Pois bem, daqui do Norte do país, nada senti. Já posso dizer que não acordo nem mesmo com um terremoto — terramoto no português de Camões, que duela com a versão de Chico Buarque na minha cabeça. No dia seguinte, perguntei se a minha vizinha havia sentido algo. Me disse que nada muito diferente de quando passa o comboio na frente da sua casa.

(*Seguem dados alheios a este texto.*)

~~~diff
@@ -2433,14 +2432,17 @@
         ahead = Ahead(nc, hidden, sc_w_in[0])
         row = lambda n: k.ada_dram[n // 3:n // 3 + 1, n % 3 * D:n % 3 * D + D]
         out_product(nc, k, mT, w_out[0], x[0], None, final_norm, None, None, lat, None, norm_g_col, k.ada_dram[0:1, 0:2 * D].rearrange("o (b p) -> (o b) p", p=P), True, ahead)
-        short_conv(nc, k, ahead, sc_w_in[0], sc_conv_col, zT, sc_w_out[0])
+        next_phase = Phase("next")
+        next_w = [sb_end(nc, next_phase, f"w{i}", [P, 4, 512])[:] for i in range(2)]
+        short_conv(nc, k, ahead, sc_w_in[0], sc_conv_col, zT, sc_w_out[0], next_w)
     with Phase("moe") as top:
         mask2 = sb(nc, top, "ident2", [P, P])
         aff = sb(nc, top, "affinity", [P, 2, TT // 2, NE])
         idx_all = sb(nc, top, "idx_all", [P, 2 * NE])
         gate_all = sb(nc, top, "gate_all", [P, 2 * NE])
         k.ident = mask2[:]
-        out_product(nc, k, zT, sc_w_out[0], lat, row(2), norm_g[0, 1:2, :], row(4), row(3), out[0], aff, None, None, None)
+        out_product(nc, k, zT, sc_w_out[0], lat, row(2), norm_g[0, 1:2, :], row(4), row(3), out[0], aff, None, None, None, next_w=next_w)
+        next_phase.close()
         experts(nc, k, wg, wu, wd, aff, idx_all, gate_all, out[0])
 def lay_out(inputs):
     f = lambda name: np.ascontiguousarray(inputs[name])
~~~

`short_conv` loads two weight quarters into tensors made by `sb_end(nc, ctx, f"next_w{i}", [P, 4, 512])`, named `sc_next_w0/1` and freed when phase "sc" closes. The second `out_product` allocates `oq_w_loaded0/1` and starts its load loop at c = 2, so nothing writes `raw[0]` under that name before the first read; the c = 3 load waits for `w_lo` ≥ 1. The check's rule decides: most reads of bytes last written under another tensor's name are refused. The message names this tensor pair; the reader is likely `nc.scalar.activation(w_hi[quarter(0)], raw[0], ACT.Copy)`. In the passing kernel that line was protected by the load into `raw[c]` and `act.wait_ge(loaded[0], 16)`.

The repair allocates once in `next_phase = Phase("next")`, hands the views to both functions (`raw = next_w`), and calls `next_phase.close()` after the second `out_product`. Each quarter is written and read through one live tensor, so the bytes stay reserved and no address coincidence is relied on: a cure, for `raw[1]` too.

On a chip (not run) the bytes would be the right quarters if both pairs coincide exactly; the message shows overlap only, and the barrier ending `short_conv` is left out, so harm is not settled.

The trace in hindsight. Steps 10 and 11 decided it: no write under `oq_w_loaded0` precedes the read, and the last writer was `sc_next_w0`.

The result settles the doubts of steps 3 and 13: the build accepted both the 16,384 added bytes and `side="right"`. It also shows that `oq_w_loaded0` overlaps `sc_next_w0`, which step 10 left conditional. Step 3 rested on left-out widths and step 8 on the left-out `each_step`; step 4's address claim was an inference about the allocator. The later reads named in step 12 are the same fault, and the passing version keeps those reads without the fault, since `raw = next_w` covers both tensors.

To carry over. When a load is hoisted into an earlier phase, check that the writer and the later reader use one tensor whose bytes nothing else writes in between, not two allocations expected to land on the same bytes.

Não moro tão perto do trem, mas também ouço os vagões passarem vez ou outra. Especialmente quando a cidade ainda não acordou ou já foi dormir e há alguma das quatro linhas levando pessoas para lá e para cá. É um barulho ritmado, que cresce e diminui aos poucos. Faz lembrar que posso sair de casa, caminhar menos de dez minutos até a estação e embarcar em uma carruagem que vai percorrer um caminho de ferro para me levar até um novo lugar. Dos triviais aos cinematográficos, como o Alto Douro Vinhateiro, uma das linhas férreas mais bonitas do mundo.
Penso que o encantamento acontece em razão da diferença, tendo em vista que o trem é um modal posto de lado no Brasil desde a era JK e as suas políticas automobilistas. Em contraste, sempre sonhei com o Eurail Pass, o bilhete que permite viajar por 33 países, pelo menos em tese. A primeira vez que me senti verdadeiramente viajando pela Europa foi uma década atrás quando usei o trem nas férias do intercâmbio em Sevilha para ir até Cádiz e, depois, pelo Norte da Itália. Ambos os trajetos encontraram ressonância na trilogia previamente e posteriormente assistida: Before Sunrise, Before Sunset e Before Midnight.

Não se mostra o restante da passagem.